Task prompt -
Please reproduce exactly the lines from the start of the records through the one containing "## The diff under test", and nothing more.

Records from a collection
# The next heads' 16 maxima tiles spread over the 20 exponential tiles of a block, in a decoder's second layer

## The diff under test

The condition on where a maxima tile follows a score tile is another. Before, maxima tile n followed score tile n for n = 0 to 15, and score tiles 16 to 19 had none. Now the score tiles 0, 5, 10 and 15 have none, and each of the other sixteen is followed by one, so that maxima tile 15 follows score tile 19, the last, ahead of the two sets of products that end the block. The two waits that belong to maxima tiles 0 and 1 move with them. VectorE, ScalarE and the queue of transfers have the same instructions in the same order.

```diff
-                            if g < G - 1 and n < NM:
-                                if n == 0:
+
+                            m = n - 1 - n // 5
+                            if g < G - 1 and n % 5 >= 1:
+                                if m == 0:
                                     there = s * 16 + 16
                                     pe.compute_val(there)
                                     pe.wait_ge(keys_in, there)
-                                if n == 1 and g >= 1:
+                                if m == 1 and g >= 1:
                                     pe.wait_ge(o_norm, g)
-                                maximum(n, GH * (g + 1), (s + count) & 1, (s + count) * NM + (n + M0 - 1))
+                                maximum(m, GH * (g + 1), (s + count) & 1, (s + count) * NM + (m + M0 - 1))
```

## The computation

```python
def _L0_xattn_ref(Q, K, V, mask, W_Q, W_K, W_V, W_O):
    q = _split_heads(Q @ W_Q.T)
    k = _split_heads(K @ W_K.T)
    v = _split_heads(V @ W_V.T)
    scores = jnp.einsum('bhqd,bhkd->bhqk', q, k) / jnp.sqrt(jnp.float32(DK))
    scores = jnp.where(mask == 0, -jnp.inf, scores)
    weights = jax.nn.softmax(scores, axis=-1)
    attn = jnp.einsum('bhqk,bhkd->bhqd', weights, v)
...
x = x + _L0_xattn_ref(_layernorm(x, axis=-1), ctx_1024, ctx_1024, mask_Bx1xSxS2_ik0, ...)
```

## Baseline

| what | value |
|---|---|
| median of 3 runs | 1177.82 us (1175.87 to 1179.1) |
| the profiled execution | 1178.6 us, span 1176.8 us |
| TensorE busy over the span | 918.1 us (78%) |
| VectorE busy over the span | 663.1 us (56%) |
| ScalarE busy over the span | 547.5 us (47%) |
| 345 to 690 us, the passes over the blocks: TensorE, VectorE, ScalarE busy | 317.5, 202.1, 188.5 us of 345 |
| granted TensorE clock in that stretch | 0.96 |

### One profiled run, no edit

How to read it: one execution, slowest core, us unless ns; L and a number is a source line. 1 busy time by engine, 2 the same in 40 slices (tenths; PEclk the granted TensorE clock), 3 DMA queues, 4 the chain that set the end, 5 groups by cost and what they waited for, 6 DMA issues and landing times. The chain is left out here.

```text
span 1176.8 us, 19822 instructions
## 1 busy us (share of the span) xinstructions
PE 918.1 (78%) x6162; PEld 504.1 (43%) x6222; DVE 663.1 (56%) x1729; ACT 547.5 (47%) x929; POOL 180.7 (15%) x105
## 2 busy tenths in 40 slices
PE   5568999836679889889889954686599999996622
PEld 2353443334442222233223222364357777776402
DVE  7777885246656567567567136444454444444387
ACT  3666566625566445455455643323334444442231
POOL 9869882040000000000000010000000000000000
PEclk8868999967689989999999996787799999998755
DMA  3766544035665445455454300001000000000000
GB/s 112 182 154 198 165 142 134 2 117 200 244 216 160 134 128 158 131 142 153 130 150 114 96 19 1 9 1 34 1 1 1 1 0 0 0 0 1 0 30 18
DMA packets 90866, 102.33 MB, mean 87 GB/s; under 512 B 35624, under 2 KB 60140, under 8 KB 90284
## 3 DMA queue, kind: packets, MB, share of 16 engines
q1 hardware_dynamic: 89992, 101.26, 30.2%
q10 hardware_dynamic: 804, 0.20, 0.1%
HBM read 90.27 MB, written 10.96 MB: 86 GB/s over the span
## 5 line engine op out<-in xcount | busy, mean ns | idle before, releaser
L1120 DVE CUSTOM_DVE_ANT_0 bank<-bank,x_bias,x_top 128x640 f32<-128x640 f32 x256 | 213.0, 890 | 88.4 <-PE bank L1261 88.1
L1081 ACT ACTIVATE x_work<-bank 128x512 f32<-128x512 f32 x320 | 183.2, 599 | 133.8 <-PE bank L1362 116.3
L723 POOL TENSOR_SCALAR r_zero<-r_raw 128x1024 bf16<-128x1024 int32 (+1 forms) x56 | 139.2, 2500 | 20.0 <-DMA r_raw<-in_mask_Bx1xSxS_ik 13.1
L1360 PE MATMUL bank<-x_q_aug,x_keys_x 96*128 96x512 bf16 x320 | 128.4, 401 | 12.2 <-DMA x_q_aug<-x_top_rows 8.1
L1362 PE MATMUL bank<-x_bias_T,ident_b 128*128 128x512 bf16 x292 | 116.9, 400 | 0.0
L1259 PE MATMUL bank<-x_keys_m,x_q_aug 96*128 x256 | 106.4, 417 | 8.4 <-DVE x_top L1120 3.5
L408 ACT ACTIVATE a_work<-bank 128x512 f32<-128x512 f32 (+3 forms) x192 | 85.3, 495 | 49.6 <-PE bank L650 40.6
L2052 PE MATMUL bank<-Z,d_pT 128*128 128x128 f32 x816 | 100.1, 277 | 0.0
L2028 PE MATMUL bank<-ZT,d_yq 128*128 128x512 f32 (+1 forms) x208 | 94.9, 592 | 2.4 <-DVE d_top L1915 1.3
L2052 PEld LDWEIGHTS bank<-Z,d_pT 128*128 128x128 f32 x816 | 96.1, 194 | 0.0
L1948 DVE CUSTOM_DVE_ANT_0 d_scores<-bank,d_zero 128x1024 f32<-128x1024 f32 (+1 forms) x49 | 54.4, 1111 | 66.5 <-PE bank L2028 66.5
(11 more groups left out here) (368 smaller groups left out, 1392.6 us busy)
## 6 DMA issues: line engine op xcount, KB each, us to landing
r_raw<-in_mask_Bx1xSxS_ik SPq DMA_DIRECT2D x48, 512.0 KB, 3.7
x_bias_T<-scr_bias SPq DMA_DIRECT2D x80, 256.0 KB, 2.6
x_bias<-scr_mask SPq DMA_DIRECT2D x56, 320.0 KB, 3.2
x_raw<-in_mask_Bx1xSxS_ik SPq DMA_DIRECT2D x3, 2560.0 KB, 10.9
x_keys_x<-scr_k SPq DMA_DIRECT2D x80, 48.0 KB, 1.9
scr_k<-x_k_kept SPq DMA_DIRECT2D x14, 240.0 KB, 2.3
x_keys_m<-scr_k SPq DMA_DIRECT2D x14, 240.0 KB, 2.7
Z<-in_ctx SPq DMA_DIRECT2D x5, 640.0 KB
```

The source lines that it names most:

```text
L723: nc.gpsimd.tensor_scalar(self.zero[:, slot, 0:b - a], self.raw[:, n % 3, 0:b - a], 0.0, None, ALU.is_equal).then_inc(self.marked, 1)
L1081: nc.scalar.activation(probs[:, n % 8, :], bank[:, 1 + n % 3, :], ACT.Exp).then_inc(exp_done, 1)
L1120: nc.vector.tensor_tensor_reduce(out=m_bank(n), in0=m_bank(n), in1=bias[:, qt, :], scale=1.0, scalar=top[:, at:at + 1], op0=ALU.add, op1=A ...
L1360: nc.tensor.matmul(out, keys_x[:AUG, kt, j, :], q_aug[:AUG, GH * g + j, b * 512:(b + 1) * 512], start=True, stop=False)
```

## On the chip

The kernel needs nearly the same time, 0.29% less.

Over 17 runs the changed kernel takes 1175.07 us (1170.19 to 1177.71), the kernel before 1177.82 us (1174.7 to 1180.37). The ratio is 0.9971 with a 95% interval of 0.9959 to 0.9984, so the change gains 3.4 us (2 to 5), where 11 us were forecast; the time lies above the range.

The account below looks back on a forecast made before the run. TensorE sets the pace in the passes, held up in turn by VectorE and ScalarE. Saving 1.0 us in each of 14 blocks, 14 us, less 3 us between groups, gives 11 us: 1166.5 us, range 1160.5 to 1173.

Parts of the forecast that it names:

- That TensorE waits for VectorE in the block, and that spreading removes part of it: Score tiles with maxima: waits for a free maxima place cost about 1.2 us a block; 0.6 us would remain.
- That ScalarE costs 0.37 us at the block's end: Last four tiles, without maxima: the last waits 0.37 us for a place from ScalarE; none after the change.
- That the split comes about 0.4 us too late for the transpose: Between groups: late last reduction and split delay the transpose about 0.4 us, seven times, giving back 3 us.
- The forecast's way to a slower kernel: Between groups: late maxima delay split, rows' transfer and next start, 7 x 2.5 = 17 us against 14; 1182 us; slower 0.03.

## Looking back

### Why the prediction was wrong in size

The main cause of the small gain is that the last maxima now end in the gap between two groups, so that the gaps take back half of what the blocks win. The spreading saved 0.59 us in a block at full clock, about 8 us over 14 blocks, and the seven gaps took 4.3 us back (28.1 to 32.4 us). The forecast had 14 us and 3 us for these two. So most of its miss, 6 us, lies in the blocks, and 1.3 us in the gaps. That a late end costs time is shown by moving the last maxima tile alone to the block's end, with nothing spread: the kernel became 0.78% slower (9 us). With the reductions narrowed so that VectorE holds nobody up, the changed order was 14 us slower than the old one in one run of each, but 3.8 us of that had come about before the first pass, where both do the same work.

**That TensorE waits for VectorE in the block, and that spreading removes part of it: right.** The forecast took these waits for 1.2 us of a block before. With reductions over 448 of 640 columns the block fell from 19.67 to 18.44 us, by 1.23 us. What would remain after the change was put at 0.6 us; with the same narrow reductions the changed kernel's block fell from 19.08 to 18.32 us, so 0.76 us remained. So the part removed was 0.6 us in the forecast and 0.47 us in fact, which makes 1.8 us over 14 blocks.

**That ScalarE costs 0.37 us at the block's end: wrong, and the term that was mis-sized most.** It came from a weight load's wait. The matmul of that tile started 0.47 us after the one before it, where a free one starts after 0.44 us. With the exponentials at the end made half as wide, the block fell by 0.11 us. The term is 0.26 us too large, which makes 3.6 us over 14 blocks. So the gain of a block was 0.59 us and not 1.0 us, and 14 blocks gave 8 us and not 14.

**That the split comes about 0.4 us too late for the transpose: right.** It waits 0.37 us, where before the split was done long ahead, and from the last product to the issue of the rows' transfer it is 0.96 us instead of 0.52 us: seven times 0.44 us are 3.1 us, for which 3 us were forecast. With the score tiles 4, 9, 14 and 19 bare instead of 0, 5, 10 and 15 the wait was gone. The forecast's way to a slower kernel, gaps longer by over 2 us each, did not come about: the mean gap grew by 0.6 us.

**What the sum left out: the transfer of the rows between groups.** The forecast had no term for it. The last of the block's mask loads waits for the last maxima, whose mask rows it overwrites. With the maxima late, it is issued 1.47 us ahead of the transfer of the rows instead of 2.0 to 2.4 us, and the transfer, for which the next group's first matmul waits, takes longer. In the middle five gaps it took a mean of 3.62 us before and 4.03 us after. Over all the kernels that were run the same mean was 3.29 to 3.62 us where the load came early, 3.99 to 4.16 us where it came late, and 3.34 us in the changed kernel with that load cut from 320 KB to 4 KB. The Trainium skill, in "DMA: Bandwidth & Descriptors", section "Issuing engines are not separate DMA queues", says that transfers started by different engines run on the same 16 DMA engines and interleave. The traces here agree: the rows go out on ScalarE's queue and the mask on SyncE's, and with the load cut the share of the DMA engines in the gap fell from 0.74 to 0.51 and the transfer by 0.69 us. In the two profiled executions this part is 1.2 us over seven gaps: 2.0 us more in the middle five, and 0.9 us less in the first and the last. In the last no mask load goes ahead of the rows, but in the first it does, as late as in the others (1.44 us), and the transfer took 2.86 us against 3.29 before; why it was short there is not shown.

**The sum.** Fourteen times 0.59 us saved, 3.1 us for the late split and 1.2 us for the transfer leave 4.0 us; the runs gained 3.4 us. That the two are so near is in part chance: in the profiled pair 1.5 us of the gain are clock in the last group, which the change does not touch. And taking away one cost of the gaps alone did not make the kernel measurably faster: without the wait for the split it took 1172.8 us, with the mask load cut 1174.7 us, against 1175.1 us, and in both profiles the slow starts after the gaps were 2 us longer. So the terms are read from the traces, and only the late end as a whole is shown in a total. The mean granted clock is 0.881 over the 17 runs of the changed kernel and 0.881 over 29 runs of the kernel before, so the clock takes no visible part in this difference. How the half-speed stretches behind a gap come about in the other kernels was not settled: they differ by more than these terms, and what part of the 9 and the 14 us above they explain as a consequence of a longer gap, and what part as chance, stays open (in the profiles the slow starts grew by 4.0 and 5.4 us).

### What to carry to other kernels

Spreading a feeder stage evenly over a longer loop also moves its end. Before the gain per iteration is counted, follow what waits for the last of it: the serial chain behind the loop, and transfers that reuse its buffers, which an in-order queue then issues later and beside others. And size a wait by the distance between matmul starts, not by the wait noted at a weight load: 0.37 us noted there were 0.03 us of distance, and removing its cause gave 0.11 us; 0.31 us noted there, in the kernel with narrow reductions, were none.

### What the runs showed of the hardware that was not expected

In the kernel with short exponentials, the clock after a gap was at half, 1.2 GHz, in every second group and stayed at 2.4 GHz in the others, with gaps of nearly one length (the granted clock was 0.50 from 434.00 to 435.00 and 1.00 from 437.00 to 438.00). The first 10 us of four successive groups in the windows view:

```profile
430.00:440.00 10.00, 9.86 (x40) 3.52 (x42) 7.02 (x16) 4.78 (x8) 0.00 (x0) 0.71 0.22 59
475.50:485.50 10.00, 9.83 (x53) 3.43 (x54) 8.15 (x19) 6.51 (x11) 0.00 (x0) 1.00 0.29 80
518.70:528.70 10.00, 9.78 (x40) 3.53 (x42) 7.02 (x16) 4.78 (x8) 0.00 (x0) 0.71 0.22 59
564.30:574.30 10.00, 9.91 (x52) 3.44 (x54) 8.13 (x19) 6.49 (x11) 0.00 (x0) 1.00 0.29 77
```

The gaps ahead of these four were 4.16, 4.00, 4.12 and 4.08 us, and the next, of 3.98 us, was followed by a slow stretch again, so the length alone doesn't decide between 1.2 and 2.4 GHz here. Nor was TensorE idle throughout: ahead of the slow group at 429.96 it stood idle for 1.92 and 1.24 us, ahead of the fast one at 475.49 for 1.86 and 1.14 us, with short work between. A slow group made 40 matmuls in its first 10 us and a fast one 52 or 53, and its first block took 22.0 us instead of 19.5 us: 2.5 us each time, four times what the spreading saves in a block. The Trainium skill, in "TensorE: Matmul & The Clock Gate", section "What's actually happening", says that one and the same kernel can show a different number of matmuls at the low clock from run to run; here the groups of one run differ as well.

Result of the exercise -
# The next heads' 16 maxima tiles spread over the 20 exponential tiles of a block, in a decoder's second layer

## The diff under test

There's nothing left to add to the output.